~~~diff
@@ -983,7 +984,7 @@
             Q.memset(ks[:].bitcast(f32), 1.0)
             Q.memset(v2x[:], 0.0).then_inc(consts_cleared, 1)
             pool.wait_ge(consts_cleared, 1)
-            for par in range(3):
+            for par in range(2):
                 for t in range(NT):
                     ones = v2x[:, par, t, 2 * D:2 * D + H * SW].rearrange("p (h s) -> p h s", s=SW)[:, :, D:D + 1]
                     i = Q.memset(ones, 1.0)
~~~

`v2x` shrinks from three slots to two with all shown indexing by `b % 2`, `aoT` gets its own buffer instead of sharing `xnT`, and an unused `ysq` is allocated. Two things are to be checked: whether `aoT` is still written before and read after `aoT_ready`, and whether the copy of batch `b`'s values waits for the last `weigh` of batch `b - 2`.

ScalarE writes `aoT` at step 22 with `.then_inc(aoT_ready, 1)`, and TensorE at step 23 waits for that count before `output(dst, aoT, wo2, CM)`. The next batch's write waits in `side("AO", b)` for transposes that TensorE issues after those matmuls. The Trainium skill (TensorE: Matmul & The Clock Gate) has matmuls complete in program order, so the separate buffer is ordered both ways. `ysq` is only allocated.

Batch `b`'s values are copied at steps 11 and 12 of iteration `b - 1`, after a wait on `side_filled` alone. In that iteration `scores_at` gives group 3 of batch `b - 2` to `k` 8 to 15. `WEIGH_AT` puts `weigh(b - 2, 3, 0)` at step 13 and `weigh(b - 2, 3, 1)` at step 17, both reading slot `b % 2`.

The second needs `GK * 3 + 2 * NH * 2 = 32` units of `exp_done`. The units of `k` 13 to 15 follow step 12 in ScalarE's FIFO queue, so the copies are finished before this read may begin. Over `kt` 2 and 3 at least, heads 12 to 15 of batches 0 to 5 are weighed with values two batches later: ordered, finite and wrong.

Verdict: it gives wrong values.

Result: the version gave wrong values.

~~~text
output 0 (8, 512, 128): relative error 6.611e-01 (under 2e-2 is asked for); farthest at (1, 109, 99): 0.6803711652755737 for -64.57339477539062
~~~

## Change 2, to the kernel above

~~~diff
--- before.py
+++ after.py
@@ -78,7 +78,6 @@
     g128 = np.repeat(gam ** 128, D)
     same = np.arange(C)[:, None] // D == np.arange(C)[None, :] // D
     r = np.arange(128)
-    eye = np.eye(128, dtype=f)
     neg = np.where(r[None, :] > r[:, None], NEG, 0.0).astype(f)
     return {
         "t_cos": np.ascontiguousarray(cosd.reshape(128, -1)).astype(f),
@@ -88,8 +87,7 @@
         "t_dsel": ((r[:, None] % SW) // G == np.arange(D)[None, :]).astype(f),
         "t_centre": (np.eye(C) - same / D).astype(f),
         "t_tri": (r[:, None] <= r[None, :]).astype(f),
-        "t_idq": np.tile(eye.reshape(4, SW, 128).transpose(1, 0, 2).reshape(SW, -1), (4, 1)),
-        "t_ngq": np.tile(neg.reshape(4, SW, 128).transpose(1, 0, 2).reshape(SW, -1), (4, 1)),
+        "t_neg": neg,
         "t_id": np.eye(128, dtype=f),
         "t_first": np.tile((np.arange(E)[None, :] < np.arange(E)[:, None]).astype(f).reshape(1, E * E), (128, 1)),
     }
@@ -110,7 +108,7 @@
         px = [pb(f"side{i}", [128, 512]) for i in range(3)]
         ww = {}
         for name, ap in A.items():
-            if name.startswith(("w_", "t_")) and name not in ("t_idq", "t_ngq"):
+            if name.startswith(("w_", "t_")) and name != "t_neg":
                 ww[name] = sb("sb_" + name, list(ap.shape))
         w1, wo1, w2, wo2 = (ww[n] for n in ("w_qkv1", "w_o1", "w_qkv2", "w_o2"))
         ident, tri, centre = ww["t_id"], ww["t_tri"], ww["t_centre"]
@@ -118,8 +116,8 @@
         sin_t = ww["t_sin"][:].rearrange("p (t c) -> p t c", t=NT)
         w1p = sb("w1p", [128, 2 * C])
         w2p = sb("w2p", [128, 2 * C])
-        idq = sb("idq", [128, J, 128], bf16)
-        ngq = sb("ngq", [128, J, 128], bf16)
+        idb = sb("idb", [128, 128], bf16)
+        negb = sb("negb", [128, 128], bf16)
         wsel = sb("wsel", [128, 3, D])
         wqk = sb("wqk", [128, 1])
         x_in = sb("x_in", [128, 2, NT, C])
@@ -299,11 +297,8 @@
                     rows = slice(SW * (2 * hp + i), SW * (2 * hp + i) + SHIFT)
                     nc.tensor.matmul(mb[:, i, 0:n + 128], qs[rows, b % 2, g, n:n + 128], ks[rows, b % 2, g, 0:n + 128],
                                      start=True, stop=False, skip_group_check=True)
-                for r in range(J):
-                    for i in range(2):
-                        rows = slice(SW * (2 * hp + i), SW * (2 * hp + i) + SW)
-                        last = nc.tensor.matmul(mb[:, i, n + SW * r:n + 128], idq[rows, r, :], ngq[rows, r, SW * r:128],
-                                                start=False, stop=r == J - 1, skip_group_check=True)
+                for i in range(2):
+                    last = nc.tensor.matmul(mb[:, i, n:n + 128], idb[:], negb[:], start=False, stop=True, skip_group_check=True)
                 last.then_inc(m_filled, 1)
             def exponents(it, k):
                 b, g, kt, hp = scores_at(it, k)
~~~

■ ■ ■ ■ ■ ■ ■

— WORK TO BE COMPLETED —
Go through the entries above and copy each line holding the string "waits".

— RESPONSE —
`v2x` shrinks from three slots to two with all shown indexing by `b % 2`, `aoT` gets its own buffer instead of sharing `xnT`, and an unused `ysq` is allocated. Two things are to be checked: whether `aoT` is still written before and read after `aoT_ready`, and whether the copy of batch `b`'s values waits for the last `weigh` of batch `b - 2`.
ScalarE writes `aoT` at step 22 with `.then_inc(aoT_ready, 1)`, and TensorE at step 23 waits for that count before `output(dst, aoT, wo2, CM)`. The next batch's write waits in `side("AO", b)` for transposes that TensorE issues after those matmuls. The Trainium skill (TensorE: Matmul & The Clock Gate) has matmuls complete in program order, so the separate buffer is ordered both ways. `ysq` is only allocated.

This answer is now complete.